Segment Start: STUDY MATERIAL

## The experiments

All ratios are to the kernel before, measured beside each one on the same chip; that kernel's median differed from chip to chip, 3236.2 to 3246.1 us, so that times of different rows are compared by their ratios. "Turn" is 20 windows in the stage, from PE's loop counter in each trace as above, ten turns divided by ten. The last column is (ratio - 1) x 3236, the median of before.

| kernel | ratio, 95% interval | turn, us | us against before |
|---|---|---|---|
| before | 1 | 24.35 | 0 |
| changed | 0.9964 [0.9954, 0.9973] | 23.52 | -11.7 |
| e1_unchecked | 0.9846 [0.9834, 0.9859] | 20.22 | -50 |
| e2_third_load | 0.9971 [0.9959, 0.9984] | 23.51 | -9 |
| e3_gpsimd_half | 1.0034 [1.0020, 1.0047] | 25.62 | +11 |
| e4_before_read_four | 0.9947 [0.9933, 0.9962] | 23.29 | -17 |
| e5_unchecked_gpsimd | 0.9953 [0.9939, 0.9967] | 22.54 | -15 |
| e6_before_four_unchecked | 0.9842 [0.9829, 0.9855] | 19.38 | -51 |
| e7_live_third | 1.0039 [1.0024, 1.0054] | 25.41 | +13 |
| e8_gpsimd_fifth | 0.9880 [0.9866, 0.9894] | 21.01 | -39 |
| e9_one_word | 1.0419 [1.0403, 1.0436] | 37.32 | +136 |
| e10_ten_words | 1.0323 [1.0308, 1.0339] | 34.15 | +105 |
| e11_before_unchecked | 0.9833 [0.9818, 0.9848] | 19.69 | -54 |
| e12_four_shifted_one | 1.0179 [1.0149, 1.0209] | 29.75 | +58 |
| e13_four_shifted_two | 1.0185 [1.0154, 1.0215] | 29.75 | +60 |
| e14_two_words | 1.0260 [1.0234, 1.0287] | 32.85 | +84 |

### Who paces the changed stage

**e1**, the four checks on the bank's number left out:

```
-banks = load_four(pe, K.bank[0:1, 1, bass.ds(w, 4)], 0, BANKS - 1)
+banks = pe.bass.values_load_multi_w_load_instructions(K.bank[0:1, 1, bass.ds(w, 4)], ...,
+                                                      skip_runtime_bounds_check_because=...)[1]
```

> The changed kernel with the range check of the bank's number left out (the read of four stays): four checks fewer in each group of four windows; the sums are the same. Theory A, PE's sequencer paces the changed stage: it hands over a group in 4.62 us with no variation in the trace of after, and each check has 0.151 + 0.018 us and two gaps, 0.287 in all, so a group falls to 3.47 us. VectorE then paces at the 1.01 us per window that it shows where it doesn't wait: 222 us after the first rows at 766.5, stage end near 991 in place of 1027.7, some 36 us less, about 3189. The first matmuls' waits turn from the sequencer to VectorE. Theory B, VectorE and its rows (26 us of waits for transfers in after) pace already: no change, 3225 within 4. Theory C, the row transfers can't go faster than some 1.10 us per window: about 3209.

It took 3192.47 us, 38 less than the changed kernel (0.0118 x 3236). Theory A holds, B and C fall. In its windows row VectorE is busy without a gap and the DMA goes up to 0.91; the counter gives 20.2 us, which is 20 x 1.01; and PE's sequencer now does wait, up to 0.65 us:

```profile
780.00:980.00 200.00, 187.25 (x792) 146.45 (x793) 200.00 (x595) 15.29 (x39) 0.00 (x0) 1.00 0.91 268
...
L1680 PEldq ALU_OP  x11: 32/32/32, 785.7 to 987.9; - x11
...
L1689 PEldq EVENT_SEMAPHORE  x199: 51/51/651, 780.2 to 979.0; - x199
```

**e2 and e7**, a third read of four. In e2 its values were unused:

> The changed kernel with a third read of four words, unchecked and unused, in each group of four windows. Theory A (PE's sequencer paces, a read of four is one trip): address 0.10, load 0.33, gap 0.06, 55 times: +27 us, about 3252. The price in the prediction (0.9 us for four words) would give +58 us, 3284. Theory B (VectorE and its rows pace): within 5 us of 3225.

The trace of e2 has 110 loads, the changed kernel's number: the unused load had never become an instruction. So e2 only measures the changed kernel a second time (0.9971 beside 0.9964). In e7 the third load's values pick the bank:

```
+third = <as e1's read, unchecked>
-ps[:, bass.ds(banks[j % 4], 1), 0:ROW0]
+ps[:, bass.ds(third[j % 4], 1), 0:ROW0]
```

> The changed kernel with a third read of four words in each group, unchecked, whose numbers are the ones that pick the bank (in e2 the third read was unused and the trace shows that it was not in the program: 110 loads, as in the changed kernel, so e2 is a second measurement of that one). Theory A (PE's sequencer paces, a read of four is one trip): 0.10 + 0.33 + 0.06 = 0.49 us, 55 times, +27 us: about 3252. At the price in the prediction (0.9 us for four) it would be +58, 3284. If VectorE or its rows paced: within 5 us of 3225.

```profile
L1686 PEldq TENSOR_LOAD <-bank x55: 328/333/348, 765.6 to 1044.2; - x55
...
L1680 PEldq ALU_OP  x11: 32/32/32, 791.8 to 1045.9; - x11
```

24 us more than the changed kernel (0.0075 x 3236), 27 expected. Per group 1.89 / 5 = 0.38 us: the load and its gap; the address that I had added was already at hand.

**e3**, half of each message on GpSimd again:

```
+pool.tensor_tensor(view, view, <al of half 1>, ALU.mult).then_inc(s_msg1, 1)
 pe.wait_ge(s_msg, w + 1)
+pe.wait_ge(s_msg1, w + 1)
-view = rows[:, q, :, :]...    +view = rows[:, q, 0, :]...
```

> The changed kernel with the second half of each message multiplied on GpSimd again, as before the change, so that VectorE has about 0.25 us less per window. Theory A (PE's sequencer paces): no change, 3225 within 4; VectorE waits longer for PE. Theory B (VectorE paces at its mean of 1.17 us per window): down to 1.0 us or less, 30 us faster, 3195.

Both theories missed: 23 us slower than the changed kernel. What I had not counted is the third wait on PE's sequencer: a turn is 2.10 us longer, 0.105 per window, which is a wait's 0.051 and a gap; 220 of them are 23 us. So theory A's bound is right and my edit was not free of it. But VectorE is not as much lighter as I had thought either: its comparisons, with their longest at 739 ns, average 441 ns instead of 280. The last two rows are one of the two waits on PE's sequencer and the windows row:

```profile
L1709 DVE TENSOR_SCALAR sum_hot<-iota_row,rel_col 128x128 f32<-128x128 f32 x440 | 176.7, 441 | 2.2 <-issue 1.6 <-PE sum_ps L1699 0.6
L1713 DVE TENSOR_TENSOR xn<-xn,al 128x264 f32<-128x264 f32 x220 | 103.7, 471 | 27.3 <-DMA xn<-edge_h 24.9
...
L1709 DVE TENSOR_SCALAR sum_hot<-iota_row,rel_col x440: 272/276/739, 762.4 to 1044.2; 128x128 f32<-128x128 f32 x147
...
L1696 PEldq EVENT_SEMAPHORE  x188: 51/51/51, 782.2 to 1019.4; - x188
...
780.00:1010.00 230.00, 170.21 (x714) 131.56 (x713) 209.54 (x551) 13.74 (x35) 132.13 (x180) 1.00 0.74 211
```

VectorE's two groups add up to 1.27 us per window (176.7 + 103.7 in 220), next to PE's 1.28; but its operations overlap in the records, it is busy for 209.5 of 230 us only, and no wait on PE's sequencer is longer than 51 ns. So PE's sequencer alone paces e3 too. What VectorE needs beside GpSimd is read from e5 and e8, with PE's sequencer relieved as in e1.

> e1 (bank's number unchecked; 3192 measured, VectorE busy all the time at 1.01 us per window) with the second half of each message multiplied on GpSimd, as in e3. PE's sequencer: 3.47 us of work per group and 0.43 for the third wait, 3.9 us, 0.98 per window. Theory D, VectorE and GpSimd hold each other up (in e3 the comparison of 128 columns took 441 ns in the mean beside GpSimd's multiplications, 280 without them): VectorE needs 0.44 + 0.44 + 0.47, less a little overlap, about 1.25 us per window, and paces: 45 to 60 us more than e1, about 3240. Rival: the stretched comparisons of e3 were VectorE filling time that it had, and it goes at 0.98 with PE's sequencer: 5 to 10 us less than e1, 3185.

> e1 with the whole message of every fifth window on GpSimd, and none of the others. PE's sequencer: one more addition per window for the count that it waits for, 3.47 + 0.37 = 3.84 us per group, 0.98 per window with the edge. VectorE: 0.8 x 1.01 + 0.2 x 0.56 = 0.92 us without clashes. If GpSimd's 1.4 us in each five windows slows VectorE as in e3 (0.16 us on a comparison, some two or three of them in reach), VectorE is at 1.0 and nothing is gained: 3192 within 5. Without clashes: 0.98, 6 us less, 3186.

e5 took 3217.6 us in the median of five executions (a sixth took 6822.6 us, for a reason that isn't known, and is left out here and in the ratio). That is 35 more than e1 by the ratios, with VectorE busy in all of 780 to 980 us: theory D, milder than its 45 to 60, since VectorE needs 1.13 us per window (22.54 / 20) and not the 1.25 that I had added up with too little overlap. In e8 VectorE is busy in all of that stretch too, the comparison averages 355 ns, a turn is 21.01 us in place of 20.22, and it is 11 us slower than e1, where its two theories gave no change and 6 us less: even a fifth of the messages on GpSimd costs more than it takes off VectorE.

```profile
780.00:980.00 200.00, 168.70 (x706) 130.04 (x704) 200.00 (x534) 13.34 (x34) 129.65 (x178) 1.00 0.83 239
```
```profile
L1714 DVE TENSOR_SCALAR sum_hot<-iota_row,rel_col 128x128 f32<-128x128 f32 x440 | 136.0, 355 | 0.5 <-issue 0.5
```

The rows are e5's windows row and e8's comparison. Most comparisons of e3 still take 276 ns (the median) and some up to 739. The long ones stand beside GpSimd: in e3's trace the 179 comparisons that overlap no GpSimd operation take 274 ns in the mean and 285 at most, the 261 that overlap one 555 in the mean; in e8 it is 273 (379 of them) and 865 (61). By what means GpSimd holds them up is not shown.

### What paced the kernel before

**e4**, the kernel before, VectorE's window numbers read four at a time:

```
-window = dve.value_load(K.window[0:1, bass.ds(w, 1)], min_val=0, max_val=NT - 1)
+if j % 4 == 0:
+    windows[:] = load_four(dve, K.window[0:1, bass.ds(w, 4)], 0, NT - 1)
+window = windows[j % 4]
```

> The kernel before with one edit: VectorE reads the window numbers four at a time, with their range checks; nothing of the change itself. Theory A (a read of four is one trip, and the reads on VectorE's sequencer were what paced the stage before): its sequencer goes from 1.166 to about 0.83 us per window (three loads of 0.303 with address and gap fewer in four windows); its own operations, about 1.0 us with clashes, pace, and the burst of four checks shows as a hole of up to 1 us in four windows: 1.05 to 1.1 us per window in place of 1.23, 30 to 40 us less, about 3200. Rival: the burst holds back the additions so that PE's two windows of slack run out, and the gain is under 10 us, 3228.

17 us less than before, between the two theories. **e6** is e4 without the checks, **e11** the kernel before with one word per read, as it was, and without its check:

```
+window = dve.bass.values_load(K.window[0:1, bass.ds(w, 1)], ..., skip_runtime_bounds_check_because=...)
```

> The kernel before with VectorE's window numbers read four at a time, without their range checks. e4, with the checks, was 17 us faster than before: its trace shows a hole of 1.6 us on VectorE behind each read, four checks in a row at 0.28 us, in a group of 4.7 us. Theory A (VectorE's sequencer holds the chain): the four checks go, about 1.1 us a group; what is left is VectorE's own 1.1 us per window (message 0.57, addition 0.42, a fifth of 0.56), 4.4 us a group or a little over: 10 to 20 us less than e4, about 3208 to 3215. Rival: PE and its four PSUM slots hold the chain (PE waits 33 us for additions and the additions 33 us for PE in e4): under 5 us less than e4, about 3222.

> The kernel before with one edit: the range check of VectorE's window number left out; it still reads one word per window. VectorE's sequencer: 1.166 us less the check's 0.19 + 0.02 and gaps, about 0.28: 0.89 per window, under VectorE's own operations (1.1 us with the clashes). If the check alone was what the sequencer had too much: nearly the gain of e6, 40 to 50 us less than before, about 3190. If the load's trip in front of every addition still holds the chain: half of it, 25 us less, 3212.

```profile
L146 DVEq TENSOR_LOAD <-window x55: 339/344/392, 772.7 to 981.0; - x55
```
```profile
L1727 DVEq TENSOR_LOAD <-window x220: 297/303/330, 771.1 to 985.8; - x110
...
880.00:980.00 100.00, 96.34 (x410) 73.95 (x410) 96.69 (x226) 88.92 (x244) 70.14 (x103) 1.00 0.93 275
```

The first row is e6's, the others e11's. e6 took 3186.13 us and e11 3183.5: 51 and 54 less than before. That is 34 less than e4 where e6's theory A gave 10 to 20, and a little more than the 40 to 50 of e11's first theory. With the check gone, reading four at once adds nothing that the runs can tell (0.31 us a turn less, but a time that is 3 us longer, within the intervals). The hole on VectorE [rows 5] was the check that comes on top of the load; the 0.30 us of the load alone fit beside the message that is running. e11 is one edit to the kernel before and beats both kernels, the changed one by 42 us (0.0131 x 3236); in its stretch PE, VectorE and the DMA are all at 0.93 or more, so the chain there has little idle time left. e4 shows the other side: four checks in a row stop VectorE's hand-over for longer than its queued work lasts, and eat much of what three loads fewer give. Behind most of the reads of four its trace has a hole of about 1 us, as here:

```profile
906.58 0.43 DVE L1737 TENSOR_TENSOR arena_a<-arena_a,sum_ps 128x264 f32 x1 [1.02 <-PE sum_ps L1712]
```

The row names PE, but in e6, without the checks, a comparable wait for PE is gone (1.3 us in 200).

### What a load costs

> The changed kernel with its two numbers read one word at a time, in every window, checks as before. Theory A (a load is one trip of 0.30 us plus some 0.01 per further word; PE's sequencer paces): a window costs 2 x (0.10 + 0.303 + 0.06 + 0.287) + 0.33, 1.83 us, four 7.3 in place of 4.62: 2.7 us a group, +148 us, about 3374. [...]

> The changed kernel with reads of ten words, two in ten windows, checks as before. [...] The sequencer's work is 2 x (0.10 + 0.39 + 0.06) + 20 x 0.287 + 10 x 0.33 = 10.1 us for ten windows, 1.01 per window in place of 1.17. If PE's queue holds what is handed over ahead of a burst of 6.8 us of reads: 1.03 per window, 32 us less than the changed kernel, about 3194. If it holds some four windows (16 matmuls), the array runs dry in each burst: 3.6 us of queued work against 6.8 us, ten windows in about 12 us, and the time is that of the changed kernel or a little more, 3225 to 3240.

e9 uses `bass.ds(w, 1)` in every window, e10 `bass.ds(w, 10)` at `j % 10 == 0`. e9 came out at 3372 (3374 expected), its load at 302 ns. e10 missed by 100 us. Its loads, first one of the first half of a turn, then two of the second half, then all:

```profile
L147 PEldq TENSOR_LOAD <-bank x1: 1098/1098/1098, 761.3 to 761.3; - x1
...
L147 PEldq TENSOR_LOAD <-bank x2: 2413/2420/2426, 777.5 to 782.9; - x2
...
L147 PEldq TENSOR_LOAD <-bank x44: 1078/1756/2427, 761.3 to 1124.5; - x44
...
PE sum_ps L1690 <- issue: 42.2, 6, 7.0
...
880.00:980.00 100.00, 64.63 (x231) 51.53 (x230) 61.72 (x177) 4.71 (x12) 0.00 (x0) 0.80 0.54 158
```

Segment End: STUDY MATERIAL

Within the lines above, find those holding the word "only" and copy them.

The trace of e2 has 110 loads, the changed kernel's number: the unused load had never become an instruction. So e2 only measures the changed kernel a second time (0.9971 beside 0.9964). In e7 the third load's values pick the bank:
VectorE's two groups add up to 1.27 us per window (176.7 + 103.7 in 220), next to PE's 1.28; but its operations overlap in the records, it is busy for 209.5 of 230 us only, and no wait on PE's sequencer is longer than 51 ns. So PE's sequencer alone paces e3 too. What VectorE needs beside GpSimd is read from e5 and e8, with PE's sequencer relieved as in e1.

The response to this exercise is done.